Oil, Water, Blood
(2015)
This was my senior exhibition at the Cleveland Institute of Art.
This show encompassed my early experiments with oil paint marbling which began in fall 2014 and channeled my intense fascination with the way we tell stories and make meaning from the patterns that emerge out of the chaos and suffering in our lives.
After reading Moby-Dick the winter before my show, the imagery of the whale hunt gripped my imagination. I imagined myself from the perspective of a whaler and from that of a hunted whale. I imagined the horror, the fear, the danger, and how it would feel to face one’s death alone surrounded by the ocean.
(Chair isn’t part of the exhibition)
The title “Oil, Water, Blood” works on two levels. It references my personal use of oil paint marbling to create imagery of the sea and a bloody whale hunt. On the other level, it’s a synopsis of the New England whale-killing industry where whales (particularly the sperm whale) were killed and butchered to harvest the oil in their heads, their blubber, and their bones. Whale oil was the world’s main source of illumination and fuel before the widespread availability of petroleum.
My marbling setup in the CIA printmaking department
My story with marbling.
Once upon a time…
…in 2014, the fall of my senior year at CIA, I took an amazing bookmaking class taught by Jen Craun.
When learning how to make a hardback book, I really wanted to have marbled paper for my endpages. Back then, there were virtually zero online resources that gave away the secrets of marbling, and so I decided to set up my own crafty experiment.
I filled one of the huge paper-soaking trays in the printmaking department with about two inches of water. Then I added turpenoid thinner to some of my oil paints to make them very runny so they would float on the surface of water. Then, to my excitement, the swirls of colored paint floating on the water’s surface would transfer instantly to the cotton printmaking paper when I put it in the tray!
The damage had been done, so they say. I was hooked on marbling! Soon I was dunking full sheets of paper into the tray. Marbling was a new process for me full of play and discovery. With oil marbling, I had very little control over how the final result looked, so I opened my mind to what the chaotic marbling tray would give me.
I curated nine of these full marbled sheets to be the focal point of the show. I arranged them in a sequence which illustrates the story of a whale hunt, and I paired each with a passage from Moby-Dick (captioned in an etched copper plate).
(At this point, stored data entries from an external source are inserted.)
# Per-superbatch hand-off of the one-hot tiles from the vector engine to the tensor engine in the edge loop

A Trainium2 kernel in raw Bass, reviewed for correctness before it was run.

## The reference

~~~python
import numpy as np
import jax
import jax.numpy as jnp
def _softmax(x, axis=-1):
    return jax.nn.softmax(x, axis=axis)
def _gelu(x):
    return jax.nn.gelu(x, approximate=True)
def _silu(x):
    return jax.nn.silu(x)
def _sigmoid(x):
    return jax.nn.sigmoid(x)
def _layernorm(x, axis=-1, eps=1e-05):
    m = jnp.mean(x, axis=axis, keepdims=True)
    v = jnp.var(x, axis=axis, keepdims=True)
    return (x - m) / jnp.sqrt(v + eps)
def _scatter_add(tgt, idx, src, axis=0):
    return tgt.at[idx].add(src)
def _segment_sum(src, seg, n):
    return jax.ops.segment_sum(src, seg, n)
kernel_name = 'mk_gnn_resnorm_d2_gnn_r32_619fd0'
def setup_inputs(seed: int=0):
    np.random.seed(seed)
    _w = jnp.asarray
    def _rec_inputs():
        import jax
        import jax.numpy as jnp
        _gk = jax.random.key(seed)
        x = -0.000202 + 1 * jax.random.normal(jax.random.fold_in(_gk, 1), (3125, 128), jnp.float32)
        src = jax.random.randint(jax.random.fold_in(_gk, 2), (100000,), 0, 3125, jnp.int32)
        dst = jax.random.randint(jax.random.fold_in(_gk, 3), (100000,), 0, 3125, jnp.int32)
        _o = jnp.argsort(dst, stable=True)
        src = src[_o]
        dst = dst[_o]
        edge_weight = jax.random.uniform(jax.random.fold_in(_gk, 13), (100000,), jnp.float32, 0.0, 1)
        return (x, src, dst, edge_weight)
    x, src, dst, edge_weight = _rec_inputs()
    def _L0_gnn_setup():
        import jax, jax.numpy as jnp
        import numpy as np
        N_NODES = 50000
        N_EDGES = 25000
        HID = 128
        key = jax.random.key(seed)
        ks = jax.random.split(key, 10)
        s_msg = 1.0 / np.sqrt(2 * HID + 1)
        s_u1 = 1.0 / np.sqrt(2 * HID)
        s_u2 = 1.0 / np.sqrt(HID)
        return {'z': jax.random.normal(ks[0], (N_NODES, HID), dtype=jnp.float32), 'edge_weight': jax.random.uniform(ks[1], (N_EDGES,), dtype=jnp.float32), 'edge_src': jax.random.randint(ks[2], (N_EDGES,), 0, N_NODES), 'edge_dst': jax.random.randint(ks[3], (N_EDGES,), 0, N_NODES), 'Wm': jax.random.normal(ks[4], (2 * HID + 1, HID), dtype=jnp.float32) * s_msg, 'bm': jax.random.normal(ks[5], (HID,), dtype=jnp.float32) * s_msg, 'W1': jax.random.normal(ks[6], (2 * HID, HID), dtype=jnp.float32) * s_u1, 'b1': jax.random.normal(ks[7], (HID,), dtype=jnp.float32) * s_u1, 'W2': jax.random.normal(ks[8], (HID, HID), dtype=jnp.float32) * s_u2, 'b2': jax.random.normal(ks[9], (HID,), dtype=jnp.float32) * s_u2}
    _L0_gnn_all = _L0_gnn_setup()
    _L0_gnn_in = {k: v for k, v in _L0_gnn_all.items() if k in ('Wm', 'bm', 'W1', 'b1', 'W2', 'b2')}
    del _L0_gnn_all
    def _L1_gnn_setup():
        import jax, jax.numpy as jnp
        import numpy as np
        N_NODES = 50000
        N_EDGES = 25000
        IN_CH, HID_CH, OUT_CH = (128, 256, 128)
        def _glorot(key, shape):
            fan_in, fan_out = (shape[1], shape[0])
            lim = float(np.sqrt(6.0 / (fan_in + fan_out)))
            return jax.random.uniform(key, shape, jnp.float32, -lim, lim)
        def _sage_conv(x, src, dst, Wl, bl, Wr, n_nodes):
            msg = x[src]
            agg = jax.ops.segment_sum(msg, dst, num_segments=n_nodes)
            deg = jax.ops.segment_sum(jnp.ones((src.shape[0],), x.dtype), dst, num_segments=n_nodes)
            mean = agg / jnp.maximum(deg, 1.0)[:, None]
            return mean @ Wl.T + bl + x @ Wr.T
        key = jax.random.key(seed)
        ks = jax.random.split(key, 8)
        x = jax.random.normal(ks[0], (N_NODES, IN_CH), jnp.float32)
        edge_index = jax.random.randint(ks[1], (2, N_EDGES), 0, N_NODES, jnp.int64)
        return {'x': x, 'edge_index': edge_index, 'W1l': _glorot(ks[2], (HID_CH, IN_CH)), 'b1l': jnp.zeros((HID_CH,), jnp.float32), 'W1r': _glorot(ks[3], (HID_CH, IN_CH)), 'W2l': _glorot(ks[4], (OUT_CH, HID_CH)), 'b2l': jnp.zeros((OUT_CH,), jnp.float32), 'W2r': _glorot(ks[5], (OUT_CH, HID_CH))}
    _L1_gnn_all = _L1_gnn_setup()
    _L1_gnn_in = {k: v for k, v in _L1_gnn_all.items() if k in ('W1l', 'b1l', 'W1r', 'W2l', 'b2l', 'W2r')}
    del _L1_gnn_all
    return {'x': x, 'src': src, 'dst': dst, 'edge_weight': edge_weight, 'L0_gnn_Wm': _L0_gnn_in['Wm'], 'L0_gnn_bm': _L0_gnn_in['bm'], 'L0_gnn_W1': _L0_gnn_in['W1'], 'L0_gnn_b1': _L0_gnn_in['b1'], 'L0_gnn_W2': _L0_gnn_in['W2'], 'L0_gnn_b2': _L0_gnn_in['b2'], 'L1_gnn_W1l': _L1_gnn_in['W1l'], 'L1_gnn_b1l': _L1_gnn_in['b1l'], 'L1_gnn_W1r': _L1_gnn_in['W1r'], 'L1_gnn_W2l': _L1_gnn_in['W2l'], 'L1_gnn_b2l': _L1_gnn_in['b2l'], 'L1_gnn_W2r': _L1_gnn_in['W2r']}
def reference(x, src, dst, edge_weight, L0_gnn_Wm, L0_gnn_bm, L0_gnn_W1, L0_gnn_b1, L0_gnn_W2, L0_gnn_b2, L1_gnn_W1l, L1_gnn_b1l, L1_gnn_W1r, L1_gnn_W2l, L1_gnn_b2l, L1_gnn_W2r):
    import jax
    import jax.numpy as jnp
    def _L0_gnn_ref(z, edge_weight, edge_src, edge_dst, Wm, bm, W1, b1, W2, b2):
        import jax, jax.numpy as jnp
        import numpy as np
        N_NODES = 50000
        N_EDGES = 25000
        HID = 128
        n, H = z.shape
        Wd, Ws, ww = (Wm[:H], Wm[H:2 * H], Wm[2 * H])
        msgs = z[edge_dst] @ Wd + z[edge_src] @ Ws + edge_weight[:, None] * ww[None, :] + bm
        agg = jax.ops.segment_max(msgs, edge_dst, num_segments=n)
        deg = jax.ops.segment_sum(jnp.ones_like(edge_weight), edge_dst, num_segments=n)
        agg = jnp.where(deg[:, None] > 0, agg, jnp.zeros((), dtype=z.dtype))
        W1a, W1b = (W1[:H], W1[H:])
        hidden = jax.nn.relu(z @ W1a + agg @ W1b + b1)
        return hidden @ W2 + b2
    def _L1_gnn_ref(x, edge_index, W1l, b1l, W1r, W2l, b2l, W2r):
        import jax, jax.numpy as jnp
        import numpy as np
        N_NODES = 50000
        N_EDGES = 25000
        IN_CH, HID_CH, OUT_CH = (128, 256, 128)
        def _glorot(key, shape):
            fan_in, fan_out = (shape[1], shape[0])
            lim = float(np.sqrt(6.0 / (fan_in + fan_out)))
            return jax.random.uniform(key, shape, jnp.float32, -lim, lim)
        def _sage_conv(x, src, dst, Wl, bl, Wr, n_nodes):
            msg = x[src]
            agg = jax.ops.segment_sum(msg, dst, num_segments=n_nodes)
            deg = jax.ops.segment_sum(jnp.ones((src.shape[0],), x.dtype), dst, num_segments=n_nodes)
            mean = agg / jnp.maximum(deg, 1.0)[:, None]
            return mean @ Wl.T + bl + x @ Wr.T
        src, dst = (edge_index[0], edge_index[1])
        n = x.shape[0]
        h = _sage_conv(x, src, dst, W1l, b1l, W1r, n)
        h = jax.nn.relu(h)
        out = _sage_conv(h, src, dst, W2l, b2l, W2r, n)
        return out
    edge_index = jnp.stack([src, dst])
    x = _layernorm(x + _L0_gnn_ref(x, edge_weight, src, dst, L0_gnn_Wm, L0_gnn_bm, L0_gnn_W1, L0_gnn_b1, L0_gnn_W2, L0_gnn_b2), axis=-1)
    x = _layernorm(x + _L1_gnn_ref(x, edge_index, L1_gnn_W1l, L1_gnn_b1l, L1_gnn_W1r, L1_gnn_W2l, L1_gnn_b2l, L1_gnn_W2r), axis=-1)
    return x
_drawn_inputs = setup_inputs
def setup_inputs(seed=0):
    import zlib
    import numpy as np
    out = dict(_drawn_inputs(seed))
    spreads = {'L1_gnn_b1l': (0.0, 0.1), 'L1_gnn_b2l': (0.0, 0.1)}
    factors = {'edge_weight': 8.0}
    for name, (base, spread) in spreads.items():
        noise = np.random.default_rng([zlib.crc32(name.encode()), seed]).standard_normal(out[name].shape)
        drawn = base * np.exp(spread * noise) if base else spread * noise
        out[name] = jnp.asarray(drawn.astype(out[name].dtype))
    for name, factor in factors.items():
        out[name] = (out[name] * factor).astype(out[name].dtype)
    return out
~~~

“Stern all! Moby Dick, I clutch thy heart at last!” Such were the sounds that now came hurtling from out the old man’s tormented sleep, as if Starbuck’s voice had caused the long dumb dream to speak.
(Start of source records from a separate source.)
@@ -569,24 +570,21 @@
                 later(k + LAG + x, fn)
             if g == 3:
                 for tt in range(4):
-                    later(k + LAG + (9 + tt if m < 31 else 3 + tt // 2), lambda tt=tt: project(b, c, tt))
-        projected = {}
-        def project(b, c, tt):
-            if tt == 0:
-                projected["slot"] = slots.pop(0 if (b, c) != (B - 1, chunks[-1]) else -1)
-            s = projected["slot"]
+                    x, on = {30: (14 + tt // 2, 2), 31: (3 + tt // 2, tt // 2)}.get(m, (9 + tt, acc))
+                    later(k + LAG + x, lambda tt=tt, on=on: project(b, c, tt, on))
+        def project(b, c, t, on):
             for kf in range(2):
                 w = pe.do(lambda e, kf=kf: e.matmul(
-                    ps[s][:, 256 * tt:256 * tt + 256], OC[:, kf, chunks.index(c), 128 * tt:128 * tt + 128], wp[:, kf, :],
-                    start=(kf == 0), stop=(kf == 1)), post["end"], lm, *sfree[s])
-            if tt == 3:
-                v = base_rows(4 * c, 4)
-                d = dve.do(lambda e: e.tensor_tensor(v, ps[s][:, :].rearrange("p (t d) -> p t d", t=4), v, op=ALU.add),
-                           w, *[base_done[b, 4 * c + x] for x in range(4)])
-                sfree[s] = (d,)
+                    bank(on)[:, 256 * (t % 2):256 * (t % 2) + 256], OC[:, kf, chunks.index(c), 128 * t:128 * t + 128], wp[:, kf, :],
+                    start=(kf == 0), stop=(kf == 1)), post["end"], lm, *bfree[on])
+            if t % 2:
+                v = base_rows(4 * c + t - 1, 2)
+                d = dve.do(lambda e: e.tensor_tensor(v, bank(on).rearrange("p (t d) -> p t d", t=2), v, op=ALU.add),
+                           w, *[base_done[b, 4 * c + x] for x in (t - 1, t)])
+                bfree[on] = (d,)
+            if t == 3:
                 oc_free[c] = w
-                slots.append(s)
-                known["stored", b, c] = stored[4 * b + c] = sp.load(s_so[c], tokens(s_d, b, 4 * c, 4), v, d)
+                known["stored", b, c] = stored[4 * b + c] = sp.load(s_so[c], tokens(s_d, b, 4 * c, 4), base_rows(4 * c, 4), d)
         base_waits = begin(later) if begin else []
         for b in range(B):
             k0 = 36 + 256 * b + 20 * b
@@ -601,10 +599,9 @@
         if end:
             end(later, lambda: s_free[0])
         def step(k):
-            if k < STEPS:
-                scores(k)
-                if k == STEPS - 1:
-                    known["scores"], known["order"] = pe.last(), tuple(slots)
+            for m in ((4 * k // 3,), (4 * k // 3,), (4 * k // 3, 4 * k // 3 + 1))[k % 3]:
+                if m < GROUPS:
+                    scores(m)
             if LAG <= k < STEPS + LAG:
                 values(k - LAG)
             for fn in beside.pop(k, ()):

The waves, too, nodded their indolent crests; and across the wide trance of the sea, east nodded to west, and the sun all over.
The elusive quality it is, which causes the thought of whiteness, when divorced from more kindly associations, and coupled with any object terrible in itself, to heighten that terror to the furthest bounds.
No roses, no violets, no Cologne-water in the sea.
“Oh, now I feel my topmost greatness lies in my topmost grief. Ho, foregone life, and top this one piled comber of my death!”
His tormented body rolled not in brine but in blood, which bubbled and seethed for furlongs behind in their wake.
At last, gush after gush of clotted red gore, as if it had been the purple lees of red wine, shot into the frighted air; and falling back again, ran dripping down his motionless flanks into the sea. His heart had burst!
No resolutions could withstand it; in that dreamy mood losing all consciousness, at last my soul went out of my body; though my body still continued to sway as a pendulum will, long after the power which first moved it is withdrawn.
Suddenly bubbles seemed bursting beneath my closed eyes; like vices my hands grasped the shrouds; some invisible, gracious agency preserved me; with a shock I came back to life. And lo! close under our lee, not forty fathoms off, a gigantic Sperm Whale lay rolling in the water like a capsized hull of a frigate, his broad, glossy back, of an Ethiopian hue, glistening in the sun’s rays like a mirror.